> **MATERIAL TO PROCESS**
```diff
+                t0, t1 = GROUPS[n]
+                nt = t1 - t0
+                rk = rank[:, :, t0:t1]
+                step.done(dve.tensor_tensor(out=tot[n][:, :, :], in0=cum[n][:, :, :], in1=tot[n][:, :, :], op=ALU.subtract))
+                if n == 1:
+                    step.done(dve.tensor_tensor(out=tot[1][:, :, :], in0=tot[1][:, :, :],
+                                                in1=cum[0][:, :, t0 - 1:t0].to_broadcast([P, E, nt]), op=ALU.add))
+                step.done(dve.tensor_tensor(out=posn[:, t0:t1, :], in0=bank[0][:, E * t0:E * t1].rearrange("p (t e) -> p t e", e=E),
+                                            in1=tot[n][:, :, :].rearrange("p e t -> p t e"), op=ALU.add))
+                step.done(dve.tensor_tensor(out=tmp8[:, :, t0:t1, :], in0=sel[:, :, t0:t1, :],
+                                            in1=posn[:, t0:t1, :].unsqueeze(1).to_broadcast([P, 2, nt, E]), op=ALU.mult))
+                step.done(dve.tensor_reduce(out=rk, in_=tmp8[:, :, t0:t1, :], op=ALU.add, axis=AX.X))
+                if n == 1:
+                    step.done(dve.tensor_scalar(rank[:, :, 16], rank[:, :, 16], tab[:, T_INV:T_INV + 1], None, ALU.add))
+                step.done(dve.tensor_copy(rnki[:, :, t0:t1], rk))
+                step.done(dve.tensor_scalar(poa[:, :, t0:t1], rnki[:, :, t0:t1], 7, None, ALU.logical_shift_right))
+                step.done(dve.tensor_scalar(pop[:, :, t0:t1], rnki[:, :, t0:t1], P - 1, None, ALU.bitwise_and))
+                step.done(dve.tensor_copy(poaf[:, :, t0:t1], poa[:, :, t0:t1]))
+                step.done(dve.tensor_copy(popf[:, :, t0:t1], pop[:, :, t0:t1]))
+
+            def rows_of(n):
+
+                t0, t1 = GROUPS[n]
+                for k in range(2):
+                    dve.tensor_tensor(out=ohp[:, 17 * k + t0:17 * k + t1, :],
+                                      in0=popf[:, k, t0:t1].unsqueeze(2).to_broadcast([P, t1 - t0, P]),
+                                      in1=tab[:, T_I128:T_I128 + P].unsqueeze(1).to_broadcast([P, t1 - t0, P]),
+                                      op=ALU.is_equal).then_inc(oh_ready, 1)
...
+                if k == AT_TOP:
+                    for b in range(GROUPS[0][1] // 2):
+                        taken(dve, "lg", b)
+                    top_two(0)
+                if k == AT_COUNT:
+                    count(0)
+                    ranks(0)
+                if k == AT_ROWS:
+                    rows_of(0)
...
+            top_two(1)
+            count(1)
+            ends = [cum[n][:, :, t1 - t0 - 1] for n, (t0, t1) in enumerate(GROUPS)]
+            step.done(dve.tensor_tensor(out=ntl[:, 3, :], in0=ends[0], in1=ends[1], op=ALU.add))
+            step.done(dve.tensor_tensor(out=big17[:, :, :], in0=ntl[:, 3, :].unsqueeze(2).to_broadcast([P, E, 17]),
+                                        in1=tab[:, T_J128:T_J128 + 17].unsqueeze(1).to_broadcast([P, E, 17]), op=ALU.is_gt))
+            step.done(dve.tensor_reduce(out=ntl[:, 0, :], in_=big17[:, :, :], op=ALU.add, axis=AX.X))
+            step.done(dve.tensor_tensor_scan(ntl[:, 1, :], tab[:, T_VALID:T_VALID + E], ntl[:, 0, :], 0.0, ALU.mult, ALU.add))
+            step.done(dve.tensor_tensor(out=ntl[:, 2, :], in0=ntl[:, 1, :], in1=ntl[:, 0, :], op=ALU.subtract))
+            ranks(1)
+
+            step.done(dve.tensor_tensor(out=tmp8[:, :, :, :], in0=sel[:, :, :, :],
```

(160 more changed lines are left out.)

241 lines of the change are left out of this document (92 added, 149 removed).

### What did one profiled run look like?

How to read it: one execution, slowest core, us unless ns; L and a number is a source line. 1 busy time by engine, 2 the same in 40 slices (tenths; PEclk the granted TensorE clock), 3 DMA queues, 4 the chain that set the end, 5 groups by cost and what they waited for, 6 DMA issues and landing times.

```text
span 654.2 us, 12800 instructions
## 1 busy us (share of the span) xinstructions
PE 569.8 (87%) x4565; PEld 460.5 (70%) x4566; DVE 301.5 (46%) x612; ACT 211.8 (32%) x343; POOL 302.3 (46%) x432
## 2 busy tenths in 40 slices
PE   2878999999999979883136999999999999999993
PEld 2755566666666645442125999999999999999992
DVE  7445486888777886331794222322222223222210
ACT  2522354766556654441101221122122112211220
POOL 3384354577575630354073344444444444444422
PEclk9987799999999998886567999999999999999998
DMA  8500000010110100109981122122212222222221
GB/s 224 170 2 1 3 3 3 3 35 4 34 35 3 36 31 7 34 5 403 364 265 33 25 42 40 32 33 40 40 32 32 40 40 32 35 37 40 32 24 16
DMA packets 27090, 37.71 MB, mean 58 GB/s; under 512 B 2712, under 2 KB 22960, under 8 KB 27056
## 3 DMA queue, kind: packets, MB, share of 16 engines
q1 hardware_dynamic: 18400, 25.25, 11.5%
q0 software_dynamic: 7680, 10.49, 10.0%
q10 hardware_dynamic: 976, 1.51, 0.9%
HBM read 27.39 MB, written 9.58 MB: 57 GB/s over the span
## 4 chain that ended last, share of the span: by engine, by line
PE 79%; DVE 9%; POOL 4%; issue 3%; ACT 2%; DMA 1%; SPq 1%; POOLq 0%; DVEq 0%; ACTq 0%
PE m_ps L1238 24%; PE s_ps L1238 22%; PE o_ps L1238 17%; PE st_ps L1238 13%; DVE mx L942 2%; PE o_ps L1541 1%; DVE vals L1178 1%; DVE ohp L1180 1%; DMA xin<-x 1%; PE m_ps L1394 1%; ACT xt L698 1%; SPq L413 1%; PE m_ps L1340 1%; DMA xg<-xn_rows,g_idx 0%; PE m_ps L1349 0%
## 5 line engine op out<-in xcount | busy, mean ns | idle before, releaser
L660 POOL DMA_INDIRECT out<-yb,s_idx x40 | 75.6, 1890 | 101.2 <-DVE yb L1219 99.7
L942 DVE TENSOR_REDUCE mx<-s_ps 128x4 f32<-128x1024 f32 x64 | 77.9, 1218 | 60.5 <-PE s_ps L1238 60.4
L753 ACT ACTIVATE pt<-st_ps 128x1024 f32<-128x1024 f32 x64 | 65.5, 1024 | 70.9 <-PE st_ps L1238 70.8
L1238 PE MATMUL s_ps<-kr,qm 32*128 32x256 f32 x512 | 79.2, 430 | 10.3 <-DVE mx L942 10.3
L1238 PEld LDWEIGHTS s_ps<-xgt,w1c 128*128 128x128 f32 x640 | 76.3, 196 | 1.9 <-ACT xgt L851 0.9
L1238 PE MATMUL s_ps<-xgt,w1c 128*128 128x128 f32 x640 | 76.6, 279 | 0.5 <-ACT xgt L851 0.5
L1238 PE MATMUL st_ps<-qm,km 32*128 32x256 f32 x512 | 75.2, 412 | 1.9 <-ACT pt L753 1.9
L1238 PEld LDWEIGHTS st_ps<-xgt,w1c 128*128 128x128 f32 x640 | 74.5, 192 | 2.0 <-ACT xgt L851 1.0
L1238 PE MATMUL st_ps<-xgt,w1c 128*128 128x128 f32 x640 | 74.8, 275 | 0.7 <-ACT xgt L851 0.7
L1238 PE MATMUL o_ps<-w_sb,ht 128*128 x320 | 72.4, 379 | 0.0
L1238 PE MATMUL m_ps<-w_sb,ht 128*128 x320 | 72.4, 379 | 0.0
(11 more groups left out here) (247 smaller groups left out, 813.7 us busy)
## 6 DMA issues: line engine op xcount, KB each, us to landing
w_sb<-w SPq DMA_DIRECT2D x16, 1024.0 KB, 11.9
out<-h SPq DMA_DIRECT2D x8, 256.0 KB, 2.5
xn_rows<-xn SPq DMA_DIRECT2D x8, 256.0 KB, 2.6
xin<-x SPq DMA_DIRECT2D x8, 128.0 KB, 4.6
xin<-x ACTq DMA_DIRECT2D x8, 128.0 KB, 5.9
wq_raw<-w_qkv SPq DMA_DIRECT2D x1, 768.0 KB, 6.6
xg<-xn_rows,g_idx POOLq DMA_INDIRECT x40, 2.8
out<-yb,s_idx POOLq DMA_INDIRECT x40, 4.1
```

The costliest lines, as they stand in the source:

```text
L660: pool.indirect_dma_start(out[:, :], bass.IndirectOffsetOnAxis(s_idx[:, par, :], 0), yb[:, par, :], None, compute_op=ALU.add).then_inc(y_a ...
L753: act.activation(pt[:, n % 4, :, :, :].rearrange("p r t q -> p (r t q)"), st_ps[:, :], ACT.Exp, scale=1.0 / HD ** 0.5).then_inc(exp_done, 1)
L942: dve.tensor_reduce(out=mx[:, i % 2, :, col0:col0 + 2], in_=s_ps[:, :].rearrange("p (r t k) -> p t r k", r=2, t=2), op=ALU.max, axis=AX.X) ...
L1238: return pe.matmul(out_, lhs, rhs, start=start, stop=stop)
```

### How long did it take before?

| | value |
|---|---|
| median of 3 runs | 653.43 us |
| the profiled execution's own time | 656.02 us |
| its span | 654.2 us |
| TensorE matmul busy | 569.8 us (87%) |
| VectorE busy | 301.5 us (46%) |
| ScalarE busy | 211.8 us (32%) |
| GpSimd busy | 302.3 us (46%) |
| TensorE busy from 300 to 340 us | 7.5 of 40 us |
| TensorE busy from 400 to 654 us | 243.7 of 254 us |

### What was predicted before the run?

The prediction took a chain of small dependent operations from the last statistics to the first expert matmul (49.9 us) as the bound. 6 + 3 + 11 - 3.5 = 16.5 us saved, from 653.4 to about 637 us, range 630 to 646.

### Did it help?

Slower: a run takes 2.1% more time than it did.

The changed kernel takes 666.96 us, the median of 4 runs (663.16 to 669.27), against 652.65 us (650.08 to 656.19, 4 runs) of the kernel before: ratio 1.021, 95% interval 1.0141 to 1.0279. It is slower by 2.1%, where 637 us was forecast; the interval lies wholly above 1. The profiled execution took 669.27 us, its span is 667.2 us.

> **REQUIRED WORK**
Report every line of the records that contains the word "slices".

> **SOLVED EXERCISE**
How to read it: one execution, slowest core, us unless ns; L and a number is a source line. 1 busy time by engine, 2 the same in 40 slices (tenths; PEclk the granted TensorE clock), 3 DMA queues, 4 the chain that set the end, 5 groups by cost and what they waited for, 6 DMA issues and landing times.
## 2 busy tenths in 40 slices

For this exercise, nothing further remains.